Records.
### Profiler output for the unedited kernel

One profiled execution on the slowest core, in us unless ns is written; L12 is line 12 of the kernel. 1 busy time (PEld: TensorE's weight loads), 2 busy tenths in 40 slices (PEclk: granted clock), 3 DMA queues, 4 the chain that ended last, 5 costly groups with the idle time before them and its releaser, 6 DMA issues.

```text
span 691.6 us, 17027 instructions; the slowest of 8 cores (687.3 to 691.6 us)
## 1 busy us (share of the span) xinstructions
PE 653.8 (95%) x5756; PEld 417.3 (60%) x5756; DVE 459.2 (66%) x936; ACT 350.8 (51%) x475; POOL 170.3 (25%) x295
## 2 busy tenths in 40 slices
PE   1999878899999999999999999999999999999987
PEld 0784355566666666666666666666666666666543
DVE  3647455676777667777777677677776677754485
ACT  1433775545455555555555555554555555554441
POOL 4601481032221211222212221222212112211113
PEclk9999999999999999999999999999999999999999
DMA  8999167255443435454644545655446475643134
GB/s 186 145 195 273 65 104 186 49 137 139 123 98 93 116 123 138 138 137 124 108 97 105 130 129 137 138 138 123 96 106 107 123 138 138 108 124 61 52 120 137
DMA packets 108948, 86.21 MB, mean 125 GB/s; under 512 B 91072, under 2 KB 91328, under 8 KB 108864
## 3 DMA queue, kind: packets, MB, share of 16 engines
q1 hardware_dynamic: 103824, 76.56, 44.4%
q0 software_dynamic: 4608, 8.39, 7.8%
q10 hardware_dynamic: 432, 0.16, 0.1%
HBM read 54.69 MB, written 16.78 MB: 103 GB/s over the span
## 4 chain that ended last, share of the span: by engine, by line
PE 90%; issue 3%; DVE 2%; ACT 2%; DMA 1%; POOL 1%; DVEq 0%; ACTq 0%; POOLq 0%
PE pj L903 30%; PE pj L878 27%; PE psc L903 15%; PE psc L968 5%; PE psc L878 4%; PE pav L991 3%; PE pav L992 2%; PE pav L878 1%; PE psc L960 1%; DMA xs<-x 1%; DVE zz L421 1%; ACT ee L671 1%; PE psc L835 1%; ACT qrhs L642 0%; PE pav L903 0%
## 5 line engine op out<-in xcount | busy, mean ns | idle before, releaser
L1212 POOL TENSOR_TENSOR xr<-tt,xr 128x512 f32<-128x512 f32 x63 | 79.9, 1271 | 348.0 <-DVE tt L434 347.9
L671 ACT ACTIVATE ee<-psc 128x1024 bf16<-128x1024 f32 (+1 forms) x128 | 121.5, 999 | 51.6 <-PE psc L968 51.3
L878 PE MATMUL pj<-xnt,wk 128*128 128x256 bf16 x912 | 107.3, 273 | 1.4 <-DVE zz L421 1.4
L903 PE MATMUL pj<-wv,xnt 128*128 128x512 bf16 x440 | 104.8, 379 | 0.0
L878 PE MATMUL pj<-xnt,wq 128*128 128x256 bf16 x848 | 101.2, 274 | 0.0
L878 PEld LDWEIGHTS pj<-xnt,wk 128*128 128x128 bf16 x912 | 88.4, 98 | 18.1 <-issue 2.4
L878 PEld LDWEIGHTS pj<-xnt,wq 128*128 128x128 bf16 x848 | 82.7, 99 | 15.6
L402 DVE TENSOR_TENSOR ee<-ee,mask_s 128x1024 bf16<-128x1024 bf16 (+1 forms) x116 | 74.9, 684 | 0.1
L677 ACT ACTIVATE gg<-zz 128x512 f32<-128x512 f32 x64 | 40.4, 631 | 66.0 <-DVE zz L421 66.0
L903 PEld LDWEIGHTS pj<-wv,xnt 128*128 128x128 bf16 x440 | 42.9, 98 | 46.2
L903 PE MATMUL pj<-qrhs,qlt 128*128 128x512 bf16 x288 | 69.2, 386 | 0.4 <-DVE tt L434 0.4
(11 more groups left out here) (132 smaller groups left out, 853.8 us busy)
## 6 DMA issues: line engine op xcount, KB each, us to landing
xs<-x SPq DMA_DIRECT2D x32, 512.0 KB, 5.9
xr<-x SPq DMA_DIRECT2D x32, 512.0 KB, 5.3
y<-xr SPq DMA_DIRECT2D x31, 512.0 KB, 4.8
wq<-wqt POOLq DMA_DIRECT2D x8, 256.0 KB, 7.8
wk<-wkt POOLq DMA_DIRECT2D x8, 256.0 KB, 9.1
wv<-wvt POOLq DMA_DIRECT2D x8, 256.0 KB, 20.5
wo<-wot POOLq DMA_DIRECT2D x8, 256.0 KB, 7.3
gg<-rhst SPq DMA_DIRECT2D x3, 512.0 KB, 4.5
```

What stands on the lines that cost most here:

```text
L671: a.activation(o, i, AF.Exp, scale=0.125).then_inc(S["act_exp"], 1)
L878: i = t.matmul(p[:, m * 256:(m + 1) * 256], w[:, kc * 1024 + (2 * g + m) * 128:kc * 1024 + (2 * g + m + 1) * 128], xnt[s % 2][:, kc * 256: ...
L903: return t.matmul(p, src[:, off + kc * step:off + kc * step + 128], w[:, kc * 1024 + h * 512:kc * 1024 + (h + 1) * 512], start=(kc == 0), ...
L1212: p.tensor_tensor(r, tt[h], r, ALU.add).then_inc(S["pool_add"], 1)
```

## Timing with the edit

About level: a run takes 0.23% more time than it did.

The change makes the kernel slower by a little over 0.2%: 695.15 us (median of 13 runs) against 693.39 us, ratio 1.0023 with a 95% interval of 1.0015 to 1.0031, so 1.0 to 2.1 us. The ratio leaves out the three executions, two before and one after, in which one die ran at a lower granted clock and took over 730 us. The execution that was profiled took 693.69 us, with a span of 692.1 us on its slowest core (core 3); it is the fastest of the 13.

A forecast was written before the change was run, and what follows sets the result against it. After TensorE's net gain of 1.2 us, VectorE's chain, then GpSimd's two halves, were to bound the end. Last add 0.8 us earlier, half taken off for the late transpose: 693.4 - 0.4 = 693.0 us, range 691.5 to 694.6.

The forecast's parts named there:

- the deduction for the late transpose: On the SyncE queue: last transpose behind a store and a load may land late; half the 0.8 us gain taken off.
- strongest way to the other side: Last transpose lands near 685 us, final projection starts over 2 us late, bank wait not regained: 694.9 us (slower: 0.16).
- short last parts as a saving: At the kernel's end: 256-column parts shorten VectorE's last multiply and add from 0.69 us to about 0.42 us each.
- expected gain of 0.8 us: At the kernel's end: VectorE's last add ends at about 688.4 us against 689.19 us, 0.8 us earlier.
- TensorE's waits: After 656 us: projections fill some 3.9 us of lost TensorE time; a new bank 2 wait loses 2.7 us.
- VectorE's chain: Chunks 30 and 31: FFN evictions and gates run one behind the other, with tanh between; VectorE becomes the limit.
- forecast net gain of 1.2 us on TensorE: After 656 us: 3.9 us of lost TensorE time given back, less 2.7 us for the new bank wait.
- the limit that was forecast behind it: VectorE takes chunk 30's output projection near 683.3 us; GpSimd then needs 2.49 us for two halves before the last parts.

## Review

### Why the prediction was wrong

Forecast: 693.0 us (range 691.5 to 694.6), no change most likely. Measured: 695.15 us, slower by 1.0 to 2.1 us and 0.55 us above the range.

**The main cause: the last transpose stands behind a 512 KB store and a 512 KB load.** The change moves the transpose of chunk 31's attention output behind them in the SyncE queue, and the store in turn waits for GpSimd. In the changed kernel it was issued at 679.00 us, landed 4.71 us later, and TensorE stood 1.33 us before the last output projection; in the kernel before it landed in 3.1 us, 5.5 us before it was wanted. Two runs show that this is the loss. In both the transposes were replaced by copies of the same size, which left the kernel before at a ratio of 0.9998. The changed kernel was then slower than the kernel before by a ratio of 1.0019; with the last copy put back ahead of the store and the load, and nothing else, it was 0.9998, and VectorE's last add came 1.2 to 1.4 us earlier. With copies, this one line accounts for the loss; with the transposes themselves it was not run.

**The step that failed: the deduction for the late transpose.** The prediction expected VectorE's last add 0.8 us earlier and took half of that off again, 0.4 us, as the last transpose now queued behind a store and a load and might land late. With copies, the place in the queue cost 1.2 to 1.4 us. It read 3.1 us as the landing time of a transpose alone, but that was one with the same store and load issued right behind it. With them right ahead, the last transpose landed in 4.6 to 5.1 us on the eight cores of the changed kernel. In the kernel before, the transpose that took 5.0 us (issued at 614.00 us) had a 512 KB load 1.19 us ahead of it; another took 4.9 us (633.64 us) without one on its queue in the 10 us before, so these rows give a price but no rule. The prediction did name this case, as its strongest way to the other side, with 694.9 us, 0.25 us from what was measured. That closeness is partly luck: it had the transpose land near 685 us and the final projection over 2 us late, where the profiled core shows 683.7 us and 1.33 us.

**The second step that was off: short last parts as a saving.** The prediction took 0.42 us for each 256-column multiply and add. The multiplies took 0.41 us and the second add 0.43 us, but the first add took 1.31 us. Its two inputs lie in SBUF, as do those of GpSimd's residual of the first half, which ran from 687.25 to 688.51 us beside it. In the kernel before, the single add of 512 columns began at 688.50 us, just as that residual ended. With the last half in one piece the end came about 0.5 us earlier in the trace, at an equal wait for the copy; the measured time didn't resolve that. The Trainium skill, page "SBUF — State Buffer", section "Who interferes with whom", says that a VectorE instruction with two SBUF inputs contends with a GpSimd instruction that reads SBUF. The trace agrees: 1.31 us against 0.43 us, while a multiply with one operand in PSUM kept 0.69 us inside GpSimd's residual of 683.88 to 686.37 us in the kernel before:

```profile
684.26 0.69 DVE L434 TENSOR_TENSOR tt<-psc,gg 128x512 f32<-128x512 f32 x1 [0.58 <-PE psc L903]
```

--

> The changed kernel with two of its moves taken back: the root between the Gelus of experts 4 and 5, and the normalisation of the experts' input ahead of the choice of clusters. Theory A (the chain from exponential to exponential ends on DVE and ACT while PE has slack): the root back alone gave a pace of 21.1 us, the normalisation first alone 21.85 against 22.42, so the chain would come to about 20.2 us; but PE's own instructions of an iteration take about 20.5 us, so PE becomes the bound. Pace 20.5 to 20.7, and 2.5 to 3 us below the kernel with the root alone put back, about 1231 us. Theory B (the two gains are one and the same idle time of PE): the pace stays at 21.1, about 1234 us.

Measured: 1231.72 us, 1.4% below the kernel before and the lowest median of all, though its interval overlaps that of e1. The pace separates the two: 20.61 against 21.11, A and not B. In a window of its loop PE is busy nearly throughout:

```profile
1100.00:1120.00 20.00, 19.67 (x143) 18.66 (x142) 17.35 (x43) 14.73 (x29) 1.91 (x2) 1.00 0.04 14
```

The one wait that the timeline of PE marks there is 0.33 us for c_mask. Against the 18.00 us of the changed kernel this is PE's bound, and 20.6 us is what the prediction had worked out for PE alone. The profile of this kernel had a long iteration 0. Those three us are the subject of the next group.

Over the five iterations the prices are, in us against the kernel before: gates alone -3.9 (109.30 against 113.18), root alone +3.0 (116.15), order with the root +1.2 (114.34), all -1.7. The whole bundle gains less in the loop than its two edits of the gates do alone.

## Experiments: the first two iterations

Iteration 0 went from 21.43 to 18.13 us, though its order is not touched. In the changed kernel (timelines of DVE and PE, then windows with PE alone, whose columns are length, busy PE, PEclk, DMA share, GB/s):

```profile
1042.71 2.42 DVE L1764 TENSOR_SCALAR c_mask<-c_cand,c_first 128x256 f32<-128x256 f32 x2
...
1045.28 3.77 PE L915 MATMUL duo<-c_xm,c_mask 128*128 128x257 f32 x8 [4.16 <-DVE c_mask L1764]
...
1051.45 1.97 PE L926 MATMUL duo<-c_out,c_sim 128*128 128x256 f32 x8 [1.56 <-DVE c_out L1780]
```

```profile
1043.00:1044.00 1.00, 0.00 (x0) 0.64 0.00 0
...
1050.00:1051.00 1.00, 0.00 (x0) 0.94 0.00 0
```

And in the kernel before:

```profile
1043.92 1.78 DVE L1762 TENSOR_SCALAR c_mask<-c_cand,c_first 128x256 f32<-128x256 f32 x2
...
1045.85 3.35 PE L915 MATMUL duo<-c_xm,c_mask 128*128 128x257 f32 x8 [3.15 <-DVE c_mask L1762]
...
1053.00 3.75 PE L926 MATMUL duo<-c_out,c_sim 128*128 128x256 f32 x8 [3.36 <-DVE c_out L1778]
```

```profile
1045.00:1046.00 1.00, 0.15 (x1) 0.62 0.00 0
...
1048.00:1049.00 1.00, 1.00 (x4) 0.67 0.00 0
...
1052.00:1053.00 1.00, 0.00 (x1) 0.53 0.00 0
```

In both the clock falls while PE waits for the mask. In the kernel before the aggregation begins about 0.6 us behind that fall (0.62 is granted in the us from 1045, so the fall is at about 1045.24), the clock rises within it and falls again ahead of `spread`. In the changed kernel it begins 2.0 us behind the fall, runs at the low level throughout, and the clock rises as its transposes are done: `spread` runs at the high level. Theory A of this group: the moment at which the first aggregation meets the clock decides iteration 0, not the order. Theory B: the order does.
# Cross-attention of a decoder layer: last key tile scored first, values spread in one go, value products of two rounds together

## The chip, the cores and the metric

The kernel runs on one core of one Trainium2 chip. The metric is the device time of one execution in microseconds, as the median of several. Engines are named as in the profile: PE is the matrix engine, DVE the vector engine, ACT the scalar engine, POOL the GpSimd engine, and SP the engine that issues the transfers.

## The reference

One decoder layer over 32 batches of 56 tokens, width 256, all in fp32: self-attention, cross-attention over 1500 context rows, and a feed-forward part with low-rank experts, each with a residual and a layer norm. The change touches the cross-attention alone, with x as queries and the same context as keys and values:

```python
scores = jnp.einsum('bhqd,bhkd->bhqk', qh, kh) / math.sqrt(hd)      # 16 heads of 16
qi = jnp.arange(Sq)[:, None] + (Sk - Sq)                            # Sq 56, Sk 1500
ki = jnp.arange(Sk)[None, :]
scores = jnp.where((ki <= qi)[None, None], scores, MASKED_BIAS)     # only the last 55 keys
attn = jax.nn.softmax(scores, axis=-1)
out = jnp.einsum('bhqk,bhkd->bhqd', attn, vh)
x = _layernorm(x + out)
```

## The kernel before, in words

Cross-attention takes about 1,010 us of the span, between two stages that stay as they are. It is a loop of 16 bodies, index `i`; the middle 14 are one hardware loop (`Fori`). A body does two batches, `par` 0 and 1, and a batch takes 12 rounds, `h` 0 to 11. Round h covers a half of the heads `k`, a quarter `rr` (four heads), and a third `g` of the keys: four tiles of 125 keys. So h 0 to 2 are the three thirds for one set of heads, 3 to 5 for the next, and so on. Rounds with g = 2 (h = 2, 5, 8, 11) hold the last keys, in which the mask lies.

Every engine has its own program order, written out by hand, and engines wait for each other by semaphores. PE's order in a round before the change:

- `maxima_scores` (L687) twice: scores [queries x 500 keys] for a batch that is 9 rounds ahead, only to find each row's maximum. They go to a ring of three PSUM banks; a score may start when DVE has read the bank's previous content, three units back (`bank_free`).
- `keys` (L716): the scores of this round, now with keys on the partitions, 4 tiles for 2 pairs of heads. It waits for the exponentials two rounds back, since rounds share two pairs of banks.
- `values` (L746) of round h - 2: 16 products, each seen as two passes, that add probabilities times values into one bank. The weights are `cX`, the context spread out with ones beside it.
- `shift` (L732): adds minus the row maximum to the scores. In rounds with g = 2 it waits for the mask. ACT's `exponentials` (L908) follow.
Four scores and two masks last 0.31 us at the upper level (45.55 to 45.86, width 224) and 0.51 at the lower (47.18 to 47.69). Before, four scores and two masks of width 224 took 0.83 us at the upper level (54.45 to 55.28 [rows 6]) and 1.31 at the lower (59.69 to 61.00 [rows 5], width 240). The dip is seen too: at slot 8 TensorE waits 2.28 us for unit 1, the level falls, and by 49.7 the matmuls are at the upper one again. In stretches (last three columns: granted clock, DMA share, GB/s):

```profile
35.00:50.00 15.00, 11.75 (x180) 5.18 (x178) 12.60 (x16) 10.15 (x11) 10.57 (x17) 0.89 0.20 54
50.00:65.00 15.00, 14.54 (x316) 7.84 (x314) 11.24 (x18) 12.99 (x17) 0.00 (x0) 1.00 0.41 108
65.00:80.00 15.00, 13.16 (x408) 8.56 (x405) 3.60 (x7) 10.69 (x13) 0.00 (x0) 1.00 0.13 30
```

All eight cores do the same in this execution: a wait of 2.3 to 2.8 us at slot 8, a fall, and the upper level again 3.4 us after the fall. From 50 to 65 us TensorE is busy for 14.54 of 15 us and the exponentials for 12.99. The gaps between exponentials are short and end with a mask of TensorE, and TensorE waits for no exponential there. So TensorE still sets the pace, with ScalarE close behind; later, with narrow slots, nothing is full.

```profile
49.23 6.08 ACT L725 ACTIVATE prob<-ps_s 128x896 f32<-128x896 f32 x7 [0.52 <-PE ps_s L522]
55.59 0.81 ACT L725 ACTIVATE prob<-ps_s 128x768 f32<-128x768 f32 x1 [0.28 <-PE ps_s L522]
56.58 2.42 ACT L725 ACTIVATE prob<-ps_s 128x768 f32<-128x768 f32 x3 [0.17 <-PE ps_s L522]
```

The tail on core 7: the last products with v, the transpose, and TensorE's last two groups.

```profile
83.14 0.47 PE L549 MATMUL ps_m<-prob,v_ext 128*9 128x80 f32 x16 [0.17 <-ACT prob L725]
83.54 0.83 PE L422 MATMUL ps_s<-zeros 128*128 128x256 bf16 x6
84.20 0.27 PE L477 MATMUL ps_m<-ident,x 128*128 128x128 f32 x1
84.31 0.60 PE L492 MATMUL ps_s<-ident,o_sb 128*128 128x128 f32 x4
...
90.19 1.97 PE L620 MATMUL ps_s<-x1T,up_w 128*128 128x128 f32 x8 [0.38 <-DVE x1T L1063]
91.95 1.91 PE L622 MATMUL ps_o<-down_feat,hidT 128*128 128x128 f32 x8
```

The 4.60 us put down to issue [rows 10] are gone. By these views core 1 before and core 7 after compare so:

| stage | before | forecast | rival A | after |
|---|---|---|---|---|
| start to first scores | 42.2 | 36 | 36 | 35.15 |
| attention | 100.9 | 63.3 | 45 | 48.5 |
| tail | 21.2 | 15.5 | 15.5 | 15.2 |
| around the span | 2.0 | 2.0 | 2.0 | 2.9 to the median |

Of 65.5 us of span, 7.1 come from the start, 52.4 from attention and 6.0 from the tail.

---

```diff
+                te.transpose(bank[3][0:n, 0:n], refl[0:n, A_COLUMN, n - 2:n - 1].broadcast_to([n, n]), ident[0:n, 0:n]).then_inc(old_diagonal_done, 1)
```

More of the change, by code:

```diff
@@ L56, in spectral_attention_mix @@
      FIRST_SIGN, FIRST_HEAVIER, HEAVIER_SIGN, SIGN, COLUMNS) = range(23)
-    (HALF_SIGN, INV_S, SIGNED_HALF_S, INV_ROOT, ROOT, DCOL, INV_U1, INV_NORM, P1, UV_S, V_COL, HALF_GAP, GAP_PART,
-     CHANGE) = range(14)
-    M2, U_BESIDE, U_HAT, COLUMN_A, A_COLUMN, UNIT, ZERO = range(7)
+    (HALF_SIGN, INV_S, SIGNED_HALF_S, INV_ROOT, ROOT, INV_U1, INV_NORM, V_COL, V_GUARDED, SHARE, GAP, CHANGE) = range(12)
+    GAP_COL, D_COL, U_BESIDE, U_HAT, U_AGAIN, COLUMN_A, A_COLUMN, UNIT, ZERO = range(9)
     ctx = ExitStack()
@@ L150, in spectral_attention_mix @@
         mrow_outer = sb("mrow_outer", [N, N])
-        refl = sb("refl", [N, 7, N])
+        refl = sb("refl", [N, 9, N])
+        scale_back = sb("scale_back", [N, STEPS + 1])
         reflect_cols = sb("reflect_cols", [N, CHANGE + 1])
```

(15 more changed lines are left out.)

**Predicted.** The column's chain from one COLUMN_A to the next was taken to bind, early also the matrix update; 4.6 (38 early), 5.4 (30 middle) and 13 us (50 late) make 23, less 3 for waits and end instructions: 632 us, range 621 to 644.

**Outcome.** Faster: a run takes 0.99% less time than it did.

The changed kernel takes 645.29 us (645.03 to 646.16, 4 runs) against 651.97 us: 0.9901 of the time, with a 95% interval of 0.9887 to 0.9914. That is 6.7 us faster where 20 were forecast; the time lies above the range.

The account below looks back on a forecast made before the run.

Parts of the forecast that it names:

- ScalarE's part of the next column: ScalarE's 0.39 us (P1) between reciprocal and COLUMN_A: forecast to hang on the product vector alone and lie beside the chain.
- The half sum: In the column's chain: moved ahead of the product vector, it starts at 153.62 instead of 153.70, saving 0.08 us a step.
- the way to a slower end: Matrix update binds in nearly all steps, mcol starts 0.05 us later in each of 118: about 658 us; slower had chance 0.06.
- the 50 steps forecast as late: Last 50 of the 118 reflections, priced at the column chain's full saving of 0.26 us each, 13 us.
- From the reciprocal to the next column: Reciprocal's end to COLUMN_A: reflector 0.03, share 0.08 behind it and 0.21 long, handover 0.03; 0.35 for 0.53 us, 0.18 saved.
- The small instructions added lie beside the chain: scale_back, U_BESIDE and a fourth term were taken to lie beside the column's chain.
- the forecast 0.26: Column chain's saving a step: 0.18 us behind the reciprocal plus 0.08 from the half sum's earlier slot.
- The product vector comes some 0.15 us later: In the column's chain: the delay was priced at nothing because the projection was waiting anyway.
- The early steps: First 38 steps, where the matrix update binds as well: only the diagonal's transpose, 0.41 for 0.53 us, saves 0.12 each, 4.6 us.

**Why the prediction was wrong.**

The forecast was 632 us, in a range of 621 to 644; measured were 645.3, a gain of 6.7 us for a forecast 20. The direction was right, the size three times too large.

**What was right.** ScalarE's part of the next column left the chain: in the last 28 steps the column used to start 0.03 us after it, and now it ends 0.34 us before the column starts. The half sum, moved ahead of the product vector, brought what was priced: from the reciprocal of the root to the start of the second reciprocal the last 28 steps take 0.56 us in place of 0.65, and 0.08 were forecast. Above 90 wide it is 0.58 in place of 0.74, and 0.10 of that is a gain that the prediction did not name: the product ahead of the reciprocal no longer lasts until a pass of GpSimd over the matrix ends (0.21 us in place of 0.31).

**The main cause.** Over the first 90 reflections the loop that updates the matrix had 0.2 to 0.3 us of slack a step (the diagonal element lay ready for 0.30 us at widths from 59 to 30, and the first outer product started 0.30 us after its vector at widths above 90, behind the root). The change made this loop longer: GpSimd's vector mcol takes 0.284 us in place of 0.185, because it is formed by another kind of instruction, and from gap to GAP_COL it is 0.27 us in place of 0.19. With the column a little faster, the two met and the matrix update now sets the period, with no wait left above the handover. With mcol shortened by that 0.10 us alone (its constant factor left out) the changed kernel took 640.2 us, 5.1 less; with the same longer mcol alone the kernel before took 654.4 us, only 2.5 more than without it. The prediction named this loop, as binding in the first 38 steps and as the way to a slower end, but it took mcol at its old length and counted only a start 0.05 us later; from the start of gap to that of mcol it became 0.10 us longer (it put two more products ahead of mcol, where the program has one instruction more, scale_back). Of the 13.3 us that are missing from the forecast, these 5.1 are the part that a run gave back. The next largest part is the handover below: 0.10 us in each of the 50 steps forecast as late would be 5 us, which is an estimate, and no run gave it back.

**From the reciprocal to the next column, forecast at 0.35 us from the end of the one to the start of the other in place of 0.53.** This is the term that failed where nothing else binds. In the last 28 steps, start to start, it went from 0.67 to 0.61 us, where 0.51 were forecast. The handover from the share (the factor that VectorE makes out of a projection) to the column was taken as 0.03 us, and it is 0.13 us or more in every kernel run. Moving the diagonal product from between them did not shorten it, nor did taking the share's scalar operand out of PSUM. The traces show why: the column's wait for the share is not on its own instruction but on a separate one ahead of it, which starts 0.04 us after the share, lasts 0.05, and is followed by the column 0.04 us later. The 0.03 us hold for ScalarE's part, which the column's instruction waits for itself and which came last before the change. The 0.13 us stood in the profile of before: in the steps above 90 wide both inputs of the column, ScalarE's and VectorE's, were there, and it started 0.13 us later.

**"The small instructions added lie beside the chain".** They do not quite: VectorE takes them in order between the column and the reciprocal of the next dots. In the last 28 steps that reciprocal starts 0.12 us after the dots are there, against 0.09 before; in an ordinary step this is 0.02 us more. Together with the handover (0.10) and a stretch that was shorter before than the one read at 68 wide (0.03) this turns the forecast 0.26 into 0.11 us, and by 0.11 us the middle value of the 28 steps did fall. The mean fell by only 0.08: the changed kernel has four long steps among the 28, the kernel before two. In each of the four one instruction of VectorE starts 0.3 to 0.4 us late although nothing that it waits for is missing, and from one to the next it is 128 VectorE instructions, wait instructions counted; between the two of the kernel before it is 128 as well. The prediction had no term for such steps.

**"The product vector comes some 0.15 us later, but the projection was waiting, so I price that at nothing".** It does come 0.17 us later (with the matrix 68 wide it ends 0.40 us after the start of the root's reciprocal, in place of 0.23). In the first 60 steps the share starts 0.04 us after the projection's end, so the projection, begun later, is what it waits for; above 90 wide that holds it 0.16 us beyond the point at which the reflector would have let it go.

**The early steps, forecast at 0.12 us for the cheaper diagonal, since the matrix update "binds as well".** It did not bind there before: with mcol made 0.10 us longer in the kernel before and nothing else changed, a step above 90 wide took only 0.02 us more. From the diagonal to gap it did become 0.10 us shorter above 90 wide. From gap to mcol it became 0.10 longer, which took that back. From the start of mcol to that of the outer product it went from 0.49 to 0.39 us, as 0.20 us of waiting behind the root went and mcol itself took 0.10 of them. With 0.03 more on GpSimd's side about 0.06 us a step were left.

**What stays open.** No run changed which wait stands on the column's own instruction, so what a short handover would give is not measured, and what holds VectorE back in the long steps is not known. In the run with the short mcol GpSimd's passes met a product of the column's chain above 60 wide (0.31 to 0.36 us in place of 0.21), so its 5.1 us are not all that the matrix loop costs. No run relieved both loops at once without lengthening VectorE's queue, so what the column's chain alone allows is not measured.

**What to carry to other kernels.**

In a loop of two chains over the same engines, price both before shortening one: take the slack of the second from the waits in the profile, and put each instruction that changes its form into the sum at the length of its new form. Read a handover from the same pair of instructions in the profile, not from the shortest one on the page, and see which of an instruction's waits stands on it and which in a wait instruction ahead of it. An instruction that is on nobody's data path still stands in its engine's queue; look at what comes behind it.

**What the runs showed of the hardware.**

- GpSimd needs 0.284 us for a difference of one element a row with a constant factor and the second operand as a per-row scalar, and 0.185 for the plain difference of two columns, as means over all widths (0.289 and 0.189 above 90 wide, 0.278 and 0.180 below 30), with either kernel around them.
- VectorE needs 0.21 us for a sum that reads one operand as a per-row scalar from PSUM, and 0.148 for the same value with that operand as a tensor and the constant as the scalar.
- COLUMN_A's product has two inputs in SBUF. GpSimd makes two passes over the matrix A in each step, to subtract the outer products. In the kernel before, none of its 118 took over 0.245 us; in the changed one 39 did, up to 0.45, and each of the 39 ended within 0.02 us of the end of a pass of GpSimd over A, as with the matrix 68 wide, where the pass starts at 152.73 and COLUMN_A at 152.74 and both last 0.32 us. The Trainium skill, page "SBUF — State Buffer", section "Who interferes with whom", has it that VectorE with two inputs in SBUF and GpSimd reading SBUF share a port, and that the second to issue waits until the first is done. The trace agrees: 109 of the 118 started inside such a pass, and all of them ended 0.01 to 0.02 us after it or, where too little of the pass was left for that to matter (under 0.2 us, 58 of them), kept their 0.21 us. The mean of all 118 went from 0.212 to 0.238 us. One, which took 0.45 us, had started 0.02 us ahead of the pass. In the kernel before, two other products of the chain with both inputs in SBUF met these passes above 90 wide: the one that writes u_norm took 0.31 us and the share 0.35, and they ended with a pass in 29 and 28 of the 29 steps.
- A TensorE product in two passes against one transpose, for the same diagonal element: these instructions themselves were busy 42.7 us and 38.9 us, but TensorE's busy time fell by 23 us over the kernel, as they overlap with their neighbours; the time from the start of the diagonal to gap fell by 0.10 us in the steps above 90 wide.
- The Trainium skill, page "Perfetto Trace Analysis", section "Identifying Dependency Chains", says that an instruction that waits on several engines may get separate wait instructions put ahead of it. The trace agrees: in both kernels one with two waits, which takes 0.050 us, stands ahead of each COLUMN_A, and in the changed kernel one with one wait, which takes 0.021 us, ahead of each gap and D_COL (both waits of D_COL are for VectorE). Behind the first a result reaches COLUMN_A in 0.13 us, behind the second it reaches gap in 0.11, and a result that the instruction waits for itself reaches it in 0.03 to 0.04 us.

Task prompt.
From the material above, retype precisely the lines between the line holding "is not measured." and the line holding "of the hardware.**", inclusive, and nothing beyond them.

Exercise output.
**What stays open.** No run changed which wait stands on the column's own instruction, so what a short handover would give is not measured, and what holds VectorE back in the long steps is not known. In the run with the short mcol GpSimd's passes met a product of the column's chain above 60 wide (0.31 to 0.36 us in place of 0.21), so its 5.1 us are not all that the matrix loop costs. No run relieved both loops at once without lengthening VectorE's queue, so what the column's chain alone allows is not measured.

**What to carry to other kernels.**

In a loop of two chains over the same engines, price both before shortening one: take the slack of the second from the waits in the profile, and put each instruction that changes its form into the sum at the length of its new form. Read a handover from the same pair of instructions in the profile, not from the shortest one on the page, and see which of an instruction's waits stands on it and which in a wait instruction ahead of it. An instruction that is on nobody's data path still stands in its engine's queue; look at what comes behind it.

**What the runs showed of the hardware.**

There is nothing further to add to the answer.